## [Task]
How do the lines below between the ones holding "f_fraction(gr + 1, 0)" and "ln2_statistics(STEPS - 4)", inclusive, read? Give them again exactly, with no other lines.

-- Opening Marker --

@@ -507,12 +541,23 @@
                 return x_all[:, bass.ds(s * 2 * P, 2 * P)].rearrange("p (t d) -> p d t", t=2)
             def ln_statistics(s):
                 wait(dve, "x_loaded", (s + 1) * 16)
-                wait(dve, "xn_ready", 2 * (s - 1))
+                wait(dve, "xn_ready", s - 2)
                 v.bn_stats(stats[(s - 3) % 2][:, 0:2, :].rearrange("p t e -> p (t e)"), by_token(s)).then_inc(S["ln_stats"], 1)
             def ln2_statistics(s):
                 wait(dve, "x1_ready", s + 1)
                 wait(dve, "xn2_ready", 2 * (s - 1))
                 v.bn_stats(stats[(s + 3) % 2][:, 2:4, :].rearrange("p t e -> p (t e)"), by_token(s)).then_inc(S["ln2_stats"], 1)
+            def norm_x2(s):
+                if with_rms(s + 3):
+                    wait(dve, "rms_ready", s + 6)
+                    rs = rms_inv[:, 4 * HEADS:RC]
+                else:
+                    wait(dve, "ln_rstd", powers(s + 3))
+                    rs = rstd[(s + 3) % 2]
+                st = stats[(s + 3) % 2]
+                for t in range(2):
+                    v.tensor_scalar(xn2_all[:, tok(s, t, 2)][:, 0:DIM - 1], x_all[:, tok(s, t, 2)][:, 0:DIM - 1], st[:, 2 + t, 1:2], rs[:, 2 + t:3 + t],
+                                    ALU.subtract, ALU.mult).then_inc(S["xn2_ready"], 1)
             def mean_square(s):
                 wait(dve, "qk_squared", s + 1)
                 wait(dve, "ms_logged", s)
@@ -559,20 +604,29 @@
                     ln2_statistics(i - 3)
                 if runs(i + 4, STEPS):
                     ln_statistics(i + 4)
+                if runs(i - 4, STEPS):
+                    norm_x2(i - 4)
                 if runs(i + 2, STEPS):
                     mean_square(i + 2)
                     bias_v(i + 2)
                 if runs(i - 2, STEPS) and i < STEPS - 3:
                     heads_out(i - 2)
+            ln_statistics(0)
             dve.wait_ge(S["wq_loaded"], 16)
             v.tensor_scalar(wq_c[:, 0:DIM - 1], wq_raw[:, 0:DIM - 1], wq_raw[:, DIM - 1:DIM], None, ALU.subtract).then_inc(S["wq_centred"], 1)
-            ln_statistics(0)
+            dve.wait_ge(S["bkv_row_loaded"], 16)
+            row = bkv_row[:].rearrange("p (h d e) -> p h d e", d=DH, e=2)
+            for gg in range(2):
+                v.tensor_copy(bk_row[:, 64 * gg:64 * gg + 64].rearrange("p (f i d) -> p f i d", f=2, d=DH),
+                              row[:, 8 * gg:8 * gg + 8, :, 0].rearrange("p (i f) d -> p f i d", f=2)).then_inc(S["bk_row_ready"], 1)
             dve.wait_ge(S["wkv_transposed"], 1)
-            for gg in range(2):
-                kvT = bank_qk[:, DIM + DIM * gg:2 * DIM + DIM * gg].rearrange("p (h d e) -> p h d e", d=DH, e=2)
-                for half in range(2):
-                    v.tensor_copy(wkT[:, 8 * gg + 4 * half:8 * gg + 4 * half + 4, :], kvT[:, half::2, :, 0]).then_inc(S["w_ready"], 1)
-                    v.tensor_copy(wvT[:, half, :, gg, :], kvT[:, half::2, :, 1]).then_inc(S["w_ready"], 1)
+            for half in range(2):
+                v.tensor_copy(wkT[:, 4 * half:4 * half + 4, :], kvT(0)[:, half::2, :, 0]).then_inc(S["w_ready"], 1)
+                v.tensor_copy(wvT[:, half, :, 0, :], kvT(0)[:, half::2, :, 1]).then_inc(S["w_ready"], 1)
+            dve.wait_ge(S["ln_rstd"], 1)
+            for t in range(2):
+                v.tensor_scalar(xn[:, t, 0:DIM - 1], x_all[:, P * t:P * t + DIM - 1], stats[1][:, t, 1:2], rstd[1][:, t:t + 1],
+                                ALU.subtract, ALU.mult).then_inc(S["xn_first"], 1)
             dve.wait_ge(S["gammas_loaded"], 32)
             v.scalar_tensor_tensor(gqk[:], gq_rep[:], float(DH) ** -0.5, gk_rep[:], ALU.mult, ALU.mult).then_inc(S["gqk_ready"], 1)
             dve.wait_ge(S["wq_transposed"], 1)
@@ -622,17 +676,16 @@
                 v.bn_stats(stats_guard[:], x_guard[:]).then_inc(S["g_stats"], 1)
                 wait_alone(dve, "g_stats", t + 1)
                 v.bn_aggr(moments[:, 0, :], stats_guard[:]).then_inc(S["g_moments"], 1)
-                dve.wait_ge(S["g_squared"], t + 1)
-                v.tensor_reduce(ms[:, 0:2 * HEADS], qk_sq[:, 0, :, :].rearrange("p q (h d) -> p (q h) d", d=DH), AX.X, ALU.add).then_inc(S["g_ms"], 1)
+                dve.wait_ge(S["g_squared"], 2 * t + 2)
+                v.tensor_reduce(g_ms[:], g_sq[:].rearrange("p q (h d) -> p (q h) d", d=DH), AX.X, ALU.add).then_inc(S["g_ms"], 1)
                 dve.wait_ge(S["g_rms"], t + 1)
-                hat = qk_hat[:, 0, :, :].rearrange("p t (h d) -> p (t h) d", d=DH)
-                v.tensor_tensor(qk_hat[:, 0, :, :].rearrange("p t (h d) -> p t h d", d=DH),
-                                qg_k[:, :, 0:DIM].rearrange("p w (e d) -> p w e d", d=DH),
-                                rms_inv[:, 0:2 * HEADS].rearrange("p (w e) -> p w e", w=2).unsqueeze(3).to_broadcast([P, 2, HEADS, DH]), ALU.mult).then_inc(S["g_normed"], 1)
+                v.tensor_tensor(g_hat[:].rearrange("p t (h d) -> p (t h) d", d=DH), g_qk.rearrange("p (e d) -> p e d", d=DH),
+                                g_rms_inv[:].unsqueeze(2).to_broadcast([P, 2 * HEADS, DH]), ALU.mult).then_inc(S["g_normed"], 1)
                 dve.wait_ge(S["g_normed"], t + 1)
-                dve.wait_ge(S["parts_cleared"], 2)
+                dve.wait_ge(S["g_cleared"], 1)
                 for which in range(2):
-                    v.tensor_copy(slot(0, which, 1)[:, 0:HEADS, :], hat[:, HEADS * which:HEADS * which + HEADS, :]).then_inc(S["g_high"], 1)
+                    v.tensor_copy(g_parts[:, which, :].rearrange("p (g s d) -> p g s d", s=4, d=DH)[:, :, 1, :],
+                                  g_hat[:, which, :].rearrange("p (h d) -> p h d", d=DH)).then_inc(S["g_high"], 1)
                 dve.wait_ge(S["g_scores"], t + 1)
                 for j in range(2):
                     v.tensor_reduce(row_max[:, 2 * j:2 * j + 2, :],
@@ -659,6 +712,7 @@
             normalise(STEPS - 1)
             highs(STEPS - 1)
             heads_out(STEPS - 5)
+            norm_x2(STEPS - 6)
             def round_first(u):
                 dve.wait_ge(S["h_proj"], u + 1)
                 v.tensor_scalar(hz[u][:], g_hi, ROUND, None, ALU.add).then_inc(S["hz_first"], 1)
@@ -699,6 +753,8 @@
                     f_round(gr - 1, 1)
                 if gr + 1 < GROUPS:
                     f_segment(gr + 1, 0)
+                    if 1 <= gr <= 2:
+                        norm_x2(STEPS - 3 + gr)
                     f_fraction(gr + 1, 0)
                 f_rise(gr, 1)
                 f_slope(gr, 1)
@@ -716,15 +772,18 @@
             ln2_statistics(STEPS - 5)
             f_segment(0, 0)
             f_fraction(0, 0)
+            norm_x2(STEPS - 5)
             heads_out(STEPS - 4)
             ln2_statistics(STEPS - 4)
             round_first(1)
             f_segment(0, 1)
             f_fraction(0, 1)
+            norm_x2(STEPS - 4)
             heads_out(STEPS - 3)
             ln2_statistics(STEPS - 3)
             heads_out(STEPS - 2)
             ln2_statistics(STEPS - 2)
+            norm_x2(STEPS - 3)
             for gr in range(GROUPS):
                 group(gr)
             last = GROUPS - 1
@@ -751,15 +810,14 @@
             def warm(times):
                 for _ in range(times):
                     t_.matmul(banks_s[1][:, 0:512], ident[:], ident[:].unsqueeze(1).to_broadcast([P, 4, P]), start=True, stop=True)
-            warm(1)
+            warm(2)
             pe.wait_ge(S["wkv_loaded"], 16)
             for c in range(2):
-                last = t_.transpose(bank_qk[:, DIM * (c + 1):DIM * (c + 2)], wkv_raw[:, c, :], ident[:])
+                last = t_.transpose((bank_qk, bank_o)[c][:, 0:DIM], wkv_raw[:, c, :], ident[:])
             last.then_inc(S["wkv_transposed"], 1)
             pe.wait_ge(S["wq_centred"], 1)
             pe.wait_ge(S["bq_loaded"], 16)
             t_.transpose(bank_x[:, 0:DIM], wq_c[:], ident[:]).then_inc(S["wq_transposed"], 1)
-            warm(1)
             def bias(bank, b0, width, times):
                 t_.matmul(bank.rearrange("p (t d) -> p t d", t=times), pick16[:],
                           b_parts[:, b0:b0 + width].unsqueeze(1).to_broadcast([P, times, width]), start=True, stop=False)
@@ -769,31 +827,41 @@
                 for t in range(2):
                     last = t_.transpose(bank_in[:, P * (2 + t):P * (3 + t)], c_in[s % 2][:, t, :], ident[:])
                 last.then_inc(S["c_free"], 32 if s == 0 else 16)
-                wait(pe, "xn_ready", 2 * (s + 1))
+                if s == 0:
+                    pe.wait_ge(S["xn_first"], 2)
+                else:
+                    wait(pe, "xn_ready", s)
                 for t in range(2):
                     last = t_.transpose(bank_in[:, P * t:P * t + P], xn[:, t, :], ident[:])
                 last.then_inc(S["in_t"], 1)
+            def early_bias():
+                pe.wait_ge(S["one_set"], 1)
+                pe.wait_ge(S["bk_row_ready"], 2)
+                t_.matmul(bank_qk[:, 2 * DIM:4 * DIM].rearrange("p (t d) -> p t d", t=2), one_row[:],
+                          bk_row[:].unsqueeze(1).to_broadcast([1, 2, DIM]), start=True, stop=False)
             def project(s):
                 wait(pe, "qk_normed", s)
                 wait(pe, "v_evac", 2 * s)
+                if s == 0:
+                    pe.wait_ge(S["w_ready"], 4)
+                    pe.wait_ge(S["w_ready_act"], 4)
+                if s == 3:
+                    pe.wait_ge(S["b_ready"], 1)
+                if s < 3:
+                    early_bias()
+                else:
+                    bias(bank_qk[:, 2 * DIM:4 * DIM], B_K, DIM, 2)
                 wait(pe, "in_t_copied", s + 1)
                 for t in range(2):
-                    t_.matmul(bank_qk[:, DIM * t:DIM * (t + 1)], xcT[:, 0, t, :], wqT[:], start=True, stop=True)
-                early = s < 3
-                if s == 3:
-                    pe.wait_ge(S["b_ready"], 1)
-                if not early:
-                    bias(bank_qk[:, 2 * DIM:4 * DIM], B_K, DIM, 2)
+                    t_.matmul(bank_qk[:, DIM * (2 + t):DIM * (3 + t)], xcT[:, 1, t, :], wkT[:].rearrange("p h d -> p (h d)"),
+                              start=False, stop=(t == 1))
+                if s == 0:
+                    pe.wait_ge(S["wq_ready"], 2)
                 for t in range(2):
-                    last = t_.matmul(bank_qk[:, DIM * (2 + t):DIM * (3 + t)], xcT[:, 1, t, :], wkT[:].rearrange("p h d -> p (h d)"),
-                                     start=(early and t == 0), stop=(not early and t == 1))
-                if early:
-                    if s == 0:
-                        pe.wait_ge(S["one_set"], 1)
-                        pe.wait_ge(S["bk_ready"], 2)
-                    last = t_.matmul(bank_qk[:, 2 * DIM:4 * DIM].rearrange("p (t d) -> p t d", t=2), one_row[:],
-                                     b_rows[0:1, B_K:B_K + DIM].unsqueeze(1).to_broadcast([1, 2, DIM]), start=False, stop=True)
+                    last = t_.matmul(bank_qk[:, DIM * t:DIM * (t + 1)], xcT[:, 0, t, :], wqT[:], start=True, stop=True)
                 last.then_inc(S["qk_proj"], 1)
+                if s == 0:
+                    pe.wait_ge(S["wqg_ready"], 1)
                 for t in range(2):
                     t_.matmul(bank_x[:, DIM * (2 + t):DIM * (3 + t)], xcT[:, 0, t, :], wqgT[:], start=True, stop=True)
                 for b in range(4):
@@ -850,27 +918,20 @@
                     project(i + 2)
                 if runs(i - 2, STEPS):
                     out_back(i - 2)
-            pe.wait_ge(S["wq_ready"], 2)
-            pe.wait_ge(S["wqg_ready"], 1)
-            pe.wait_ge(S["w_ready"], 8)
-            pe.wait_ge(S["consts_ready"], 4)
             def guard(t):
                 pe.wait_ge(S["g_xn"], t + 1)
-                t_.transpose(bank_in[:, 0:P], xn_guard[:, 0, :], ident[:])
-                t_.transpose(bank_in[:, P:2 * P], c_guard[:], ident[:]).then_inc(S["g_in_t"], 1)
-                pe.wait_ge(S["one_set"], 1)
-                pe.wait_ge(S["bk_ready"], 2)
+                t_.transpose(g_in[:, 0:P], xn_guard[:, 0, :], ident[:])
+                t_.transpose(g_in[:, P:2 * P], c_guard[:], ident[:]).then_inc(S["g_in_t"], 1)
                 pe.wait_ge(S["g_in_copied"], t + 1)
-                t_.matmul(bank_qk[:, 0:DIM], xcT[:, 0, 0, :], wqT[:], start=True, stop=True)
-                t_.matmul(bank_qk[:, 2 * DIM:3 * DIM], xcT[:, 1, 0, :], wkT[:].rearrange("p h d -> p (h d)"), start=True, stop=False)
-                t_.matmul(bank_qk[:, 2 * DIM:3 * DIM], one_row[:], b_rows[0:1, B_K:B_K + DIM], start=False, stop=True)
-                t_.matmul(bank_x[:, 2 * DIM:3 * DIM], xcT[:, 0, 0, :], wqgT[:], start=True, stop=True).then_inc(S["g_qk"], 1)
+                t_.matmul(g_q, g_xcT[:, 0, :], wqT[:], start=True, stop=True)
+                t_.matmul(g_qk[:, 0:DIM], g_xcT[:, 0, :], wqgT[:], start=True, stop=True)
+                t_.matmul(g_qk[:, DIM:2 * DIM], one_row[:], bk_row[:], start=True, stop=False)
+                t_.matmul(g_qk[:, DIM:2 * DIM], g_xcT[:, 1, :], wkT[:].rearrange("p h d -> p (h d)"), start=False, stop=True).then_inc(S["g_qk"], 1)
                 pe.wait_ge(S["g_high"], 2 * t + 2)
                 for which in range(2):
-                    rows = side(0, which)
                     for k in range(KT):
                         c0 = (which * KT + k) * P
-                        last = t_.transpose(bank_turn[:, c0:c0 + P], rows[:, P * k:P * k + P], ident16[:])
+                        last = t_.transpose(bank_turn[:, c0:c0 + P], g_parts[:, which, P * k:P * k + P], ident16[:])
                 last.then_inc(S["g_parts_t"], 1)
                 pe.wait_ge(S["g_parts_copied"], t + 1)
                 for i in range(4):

-- Closing Marker --

## [Answer below]
                     f_fraction(gr + 1, 0)
                 f_rise(gr, 1)
                 f_slope(gr, 1)
@@ -716,15 +772,18 @@
             ln2_statistics(STEPS - 5)
             f_segment(0, 0)
             f_fraction(0, 0)
+            norm_x2(STEPS - 5)
             heads_out(STEPS - 4)
             ln2_statistics(STEPS - 4)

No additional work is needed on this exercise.